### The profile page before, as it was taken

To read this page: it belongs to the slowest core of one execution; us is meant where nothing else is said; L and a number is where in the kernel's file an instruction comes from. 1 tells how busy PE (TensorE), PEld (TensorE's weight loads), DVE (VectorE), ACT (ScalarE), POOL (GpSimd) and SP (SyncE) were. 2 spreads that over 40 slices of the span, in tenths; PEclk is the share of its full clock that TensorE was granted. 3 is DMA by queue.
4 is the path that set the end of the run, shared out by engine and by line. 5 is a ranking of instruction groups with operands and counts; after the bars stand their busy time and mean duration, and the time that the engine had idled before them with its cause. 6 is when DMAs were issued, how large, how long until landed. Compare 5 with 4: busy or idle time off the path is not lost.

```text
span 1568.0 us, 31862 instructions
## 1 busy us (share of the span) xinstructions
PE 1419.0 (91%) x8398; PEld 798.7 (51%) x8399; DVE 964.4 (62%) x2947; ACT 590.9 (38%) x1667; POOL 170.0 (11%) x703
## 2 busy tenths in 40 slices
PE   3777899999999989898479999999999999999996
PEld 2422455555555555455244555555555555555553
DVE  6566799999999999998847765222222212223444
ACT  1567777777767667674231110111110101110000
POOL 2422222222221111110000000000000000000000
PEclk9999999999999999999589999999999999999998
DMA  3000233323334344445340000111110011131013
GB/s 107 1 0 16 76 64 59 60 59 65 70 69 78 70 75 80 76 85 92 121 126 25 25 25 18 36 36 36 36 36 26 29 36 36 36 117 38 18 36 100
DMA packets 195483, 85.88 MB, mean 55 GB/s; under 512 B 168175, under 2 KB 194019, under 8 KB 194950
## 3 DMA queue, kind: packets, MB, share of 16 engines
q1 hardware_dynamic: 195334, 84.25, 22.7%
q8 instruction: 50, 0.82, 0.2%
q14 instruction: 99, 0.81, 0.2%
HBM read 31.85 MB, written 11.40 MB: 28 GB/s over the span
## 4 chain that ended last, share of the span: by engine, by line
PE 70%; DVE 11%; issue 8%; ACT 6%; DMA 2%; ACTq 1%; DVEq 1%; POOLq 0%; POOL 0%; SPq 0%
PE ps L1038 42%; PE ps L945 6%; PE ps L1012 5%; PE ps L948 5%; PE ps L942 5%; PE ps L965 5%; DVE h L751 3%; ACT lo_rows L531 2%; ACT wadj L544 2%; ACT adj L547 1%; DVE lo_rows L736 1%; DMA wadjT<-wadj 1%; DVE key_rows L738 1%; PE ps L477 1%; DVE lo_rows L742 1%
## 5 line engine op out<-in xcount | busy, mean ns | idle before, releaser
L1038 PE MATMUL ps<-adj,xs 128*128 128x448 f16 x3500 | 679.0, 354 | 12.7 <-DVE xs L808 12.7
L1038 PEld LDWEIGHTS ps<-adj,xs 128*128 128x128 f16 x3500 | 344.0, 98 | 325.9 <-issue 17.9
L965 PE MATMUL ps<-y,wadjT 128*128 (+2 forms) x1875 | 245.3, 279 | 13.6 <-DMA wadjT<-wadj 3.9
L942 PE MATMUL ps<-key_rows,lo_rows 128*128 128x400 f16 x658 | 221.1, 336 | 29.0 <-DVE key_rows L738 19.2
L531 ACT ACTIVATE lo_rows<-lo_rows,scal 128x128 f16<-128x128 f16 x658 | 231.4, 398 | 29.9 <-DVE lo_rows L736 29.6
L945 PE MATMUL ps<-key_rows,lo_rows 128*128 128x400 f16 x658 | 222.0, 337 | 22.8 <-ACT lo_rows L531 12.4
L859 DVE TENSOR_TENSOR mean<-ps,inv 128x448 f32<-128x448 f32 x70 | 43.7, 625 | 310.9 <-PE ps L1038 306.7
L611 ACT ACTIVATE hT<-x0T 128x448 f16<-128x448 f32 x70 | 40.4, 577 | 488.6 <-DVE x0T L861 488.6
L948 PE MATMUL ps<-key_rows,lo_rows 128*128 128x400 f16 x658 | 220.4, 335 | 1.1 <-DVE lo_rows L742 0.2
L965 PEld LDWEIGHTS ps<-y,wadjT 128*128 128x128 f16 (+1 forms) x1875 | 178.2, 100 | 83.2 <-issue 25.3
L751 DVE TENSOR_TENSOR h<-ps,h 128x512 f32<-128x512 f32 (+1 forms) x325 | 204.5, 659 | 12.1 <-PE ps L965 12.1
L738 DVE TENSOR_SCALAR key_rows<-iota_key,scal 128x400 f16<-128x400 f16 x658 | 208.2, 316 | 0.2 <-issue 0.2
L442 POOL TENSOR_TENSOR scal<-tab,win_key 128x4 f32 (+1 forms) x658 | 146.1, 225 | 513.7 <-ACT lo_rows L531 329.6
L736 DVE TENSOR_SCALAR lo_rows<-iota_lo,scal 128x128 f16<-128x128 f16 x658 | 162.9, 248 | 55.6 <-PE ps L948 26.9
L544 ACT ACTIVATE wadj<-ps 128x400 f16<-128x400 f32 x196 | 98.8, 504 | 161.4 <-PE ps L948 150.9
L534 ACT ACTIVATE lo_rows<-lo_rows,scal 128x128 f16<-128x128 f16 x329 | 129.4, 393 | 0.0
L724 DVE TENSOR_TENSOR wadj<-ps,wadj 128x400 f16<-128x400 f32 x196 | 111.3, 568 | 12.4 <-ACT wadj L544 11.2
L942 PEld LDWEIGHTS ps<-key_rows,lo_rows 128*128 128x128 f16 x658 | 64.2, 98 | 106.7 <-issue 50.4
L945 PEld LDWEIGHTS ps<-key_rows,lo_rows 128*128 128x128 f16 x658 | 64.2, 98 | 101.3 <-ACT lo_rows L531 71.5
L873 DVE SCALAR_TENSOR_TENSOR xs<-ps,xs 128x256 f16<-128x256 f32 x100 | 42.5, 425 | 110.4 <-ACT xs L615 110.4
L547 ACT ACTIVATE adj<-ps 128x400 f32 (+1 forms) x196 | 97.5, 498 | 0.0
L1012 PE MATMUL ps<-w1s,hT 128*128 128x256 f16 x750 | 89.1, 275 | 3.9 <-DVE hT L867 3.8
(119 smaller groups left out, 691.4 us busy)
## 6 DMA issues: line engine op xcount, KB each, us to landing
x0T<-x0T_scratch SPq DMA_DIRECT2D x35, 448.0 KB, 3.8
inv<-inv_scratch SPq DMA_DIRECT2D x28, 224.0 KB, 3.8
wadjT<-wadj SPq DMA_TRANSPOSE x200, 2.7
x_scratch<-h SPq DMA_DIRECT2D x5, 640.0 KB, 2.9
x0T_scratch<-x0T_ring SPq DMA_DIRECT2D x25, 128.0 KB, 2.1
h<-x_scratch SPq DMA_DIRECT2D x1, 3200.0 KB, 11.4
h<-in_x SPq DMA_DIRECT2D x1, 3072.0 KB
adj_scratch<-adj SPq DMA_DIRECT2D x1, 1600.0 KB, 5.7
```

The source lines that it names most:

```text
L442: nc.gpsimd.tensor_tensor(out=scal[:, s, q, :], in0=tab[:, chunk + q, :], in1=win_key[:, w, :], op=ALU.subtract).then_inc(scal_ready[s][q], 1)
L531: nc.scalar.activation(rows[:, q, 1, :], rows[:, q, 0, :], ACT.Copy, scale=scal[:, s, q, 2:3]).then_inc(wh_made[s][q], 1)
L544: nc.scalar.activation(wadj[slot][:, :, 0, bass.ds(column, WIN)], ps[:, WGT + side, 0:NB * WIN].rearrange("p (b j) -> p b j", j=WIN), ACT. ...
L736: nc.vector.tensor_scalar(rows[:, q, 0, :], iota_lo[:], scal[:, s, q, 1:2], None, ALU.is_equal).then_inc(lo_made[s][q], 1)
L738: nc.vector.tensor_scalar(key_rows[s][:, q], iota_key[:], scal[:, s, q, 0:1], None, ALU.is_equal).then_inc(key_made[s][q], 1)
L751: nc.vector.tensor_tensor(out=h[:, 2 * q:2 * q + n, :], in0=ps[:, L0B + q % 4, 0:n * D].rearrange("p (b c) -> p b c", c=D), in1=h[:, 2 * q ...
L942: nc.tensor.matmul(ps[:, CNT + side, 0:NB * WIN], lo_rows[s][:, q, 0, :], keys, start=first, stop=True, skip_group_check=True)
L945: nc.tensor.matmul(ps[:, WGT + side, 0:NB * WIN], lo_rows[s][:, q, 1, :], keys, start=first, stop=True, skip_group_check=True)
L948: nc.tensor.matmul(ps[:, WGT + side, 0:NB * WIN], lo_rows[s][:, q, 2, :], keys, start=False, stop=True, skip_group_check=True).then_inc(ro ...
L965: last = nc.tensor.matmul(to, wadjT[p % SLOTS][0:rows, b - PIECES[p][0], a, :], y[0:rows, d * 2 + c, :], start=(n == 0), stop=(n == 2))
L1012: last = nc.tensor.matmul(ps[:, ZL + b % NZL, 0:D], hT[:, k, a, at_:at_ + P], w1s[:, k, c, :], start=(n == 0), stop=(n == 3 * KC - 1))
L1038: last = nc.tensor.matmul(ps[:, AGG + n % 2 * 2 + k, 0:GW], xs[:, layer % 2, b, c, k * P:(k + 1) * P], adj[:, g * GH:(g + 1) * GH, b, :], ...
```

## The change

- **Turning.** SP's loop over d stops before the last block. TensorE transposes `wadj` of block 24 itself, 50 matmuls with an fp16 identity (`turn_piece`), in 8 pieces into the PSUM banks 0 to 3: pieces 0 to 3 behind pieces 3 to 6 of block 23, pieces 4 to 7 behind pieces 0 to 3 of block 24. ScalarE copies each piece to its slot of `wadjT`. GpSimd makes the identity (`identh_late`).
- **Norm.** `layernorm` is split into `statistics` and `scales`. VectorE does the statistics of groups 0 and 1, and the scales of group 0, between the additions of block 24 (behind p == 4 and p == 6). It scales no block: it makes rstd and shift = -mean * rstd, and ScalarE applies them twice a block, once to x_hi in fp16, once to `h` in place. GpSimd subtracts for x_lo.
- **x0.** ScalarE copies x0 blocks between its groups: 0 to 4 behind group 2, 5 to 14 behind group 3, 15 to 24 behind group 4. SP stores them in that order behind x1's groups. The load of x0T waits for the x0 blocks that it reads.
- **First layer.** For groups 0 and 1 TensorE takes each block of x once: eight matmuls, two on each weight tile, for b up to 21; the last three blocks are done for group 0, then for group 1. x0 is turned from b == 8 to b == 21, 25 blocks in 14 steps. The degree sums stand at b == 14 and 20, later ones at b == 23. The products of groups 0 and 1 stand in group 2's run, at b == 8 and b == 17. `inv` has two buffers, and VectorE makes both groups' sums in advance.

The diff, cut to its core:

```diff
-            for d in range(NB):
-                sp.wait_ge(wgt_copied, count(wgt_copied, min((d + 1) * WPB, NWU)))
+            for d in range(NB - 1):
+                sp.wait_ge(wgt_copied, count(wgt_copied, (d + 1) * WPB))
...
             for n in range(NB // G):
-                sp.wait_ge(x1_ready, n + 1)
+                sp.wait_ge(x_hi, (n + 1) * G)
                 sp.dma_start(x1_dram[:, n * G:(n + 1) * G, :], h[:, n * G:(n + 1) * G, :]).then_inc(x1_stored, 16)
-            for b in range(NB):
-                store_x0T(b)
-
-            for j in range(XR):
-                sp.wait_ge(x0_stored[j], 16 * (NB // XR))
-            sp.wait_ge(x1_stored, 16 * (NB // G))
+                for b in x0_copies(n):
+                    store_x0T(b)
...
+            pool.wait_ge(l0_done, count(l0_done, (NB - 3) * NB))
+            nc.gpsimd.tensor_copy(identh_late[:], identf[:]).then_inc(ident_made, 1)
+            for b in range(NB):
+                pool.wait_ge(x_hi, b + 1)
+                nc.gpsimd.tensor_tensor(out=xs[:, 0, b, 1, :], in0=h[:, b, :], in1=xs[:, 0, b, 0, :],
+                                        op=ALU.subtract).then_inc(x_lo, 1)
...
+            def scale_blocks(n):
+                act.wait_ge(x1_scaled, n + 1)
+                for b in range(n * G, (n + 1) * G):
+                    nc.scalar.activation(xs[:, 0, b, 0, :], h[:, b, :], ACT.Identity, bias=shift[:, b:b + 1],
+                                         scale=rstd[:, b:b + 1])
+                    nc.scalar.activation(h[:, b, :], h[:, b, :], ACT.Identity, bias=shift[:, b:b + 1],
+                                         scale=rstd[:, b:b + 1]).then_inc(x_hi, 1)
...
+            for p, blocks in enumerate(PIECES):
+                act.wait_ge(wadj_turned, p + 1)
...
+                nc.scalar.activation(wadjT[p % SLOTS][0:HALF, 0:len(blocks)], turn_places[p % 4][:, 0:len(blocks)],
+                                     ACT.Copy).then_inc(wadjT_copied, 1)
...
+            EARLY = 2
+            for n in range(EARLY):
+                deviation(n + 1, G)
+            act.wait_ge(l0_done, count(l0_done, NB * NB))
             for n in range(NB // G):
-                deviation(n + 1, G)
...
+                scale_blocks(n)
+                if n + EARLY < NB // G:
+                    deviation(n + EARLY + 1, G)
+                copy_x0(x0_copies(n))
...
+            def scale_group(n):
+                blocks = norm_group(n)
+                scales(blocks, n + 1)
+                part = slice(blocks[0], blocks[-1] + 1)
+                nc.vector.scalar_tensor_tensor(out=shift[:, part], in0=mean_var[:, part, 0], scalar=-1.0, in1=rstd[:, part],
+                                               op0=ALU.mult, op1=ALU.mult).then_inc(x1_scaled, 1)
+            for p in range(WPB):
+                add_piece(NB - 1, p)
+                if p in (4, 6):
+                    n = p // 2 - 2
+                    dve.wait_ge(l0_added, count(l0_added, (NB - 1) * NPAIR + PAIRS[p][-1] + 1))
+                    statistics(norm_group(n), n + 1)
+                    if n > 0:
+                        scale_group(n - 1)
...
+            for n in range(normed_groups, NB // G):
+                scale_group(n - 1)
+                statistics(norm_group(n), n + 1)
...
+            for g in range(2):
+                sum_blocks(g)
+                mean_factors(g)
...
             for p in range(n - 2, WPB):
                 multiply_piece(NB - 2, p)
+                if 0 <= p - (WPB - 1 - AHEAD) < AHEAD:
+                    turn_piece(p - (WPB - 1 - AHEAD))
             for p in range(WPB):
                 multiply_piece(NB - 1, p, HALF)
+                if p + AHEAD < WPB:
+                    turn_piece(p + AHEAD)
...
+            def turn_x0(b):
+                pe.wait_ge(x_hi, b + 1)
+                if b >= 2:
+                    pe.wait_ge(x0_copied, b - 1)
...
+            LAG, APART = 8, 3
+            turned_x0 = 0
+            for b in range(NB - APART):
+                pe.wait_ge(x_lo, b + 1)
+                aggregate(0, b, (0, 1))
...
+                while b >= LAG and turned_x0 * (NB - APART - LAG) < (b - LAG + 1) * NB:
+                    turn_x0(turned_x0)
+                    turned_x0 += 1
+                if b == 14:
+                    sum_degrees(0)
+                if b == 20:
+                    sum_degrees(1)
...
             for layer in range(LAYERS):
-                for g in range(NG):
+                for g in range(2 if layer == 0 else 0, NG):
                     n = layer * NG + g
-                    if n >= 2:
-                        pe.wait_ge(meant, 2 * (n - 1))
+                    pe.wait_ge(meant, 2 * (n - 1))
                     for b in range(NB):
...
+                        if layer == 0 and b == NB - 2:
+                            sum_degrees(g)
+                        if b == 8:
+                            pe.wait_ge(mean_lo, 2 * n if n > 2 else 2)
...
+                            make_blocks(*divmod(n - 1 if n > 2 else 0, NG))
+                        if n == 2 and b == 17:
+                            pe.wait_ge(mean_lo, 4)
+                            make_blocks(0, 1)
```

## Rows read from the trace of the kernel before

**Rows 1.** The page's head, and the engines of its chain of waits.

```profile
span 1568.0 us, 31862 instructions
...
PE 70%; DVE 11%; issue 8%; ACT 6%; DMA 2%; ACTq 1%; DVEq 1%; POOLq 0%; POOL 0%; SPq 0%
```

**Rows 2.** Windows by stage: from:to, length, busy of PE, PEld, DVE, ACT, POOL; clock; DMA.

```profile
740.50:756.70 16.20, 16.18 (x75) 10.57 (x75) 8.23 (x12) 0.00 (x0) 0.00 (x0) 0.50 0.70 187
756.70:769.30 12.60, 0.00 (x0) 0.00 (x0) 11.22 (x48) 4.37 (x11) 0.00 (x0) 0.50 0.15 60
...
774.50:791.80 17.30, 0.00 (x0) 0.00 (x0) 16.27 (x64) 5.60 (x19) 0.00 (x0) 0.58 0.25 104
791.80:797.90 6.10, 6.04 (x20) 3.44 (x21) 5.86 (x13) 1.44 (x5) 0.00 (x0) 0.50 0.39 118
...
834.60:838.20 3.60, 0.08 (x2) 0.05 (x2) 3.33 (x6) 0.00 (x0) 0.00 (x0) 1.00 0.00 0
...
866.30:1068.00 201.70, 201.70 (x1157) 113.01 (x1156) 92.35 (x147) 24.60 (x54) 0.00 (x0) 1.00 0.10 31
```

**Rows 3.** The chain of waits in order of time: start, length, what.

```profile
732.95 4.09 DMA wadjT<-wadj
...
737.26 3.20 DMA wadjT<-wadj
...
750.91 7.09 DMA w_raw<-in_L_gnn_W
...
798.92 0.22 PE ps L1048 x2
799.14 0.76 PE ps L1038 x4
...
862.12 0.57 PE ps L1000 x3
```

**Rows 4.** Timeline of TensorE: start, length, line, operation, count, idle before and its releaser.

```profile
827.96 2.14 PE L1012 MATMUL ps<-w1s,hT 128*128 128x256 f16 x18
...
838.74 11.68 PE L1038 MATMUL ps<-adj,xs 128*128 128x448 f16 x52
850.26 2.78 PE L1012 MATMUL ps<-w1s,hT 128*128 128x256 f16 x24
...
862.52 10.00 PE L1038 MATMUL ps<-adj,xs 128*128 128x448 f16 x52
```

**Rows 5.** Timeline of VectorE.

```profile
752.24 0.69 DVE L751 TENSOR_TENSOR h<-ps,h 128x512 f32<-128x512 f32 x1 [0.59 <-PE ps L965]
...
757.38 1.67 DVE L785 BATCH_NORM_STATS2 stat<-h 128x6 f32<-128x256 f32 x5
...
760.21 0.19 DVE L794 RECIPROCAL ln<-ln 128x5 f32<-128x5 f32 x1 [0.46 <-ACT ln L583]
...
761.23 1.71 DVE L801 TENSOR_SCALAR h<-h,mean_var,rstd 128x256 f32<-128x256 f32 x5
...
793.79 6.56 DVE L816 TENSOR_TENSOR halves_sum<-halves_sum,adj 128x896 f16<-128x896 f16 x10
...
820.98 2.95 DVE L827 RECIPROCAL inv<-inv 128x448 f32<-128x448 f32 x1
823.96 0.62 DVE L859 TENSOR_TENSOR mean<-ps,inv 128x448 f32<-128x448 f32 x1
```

- - -

### Task to complete
Each line in the entries above that includes the string "xcount" should be extracted.

### Output
## 5 line engine op out<-in xcount | busy, mean ns | idle before, releaser
## 6 DMA issues: line engine op xcount, KB each, us to landing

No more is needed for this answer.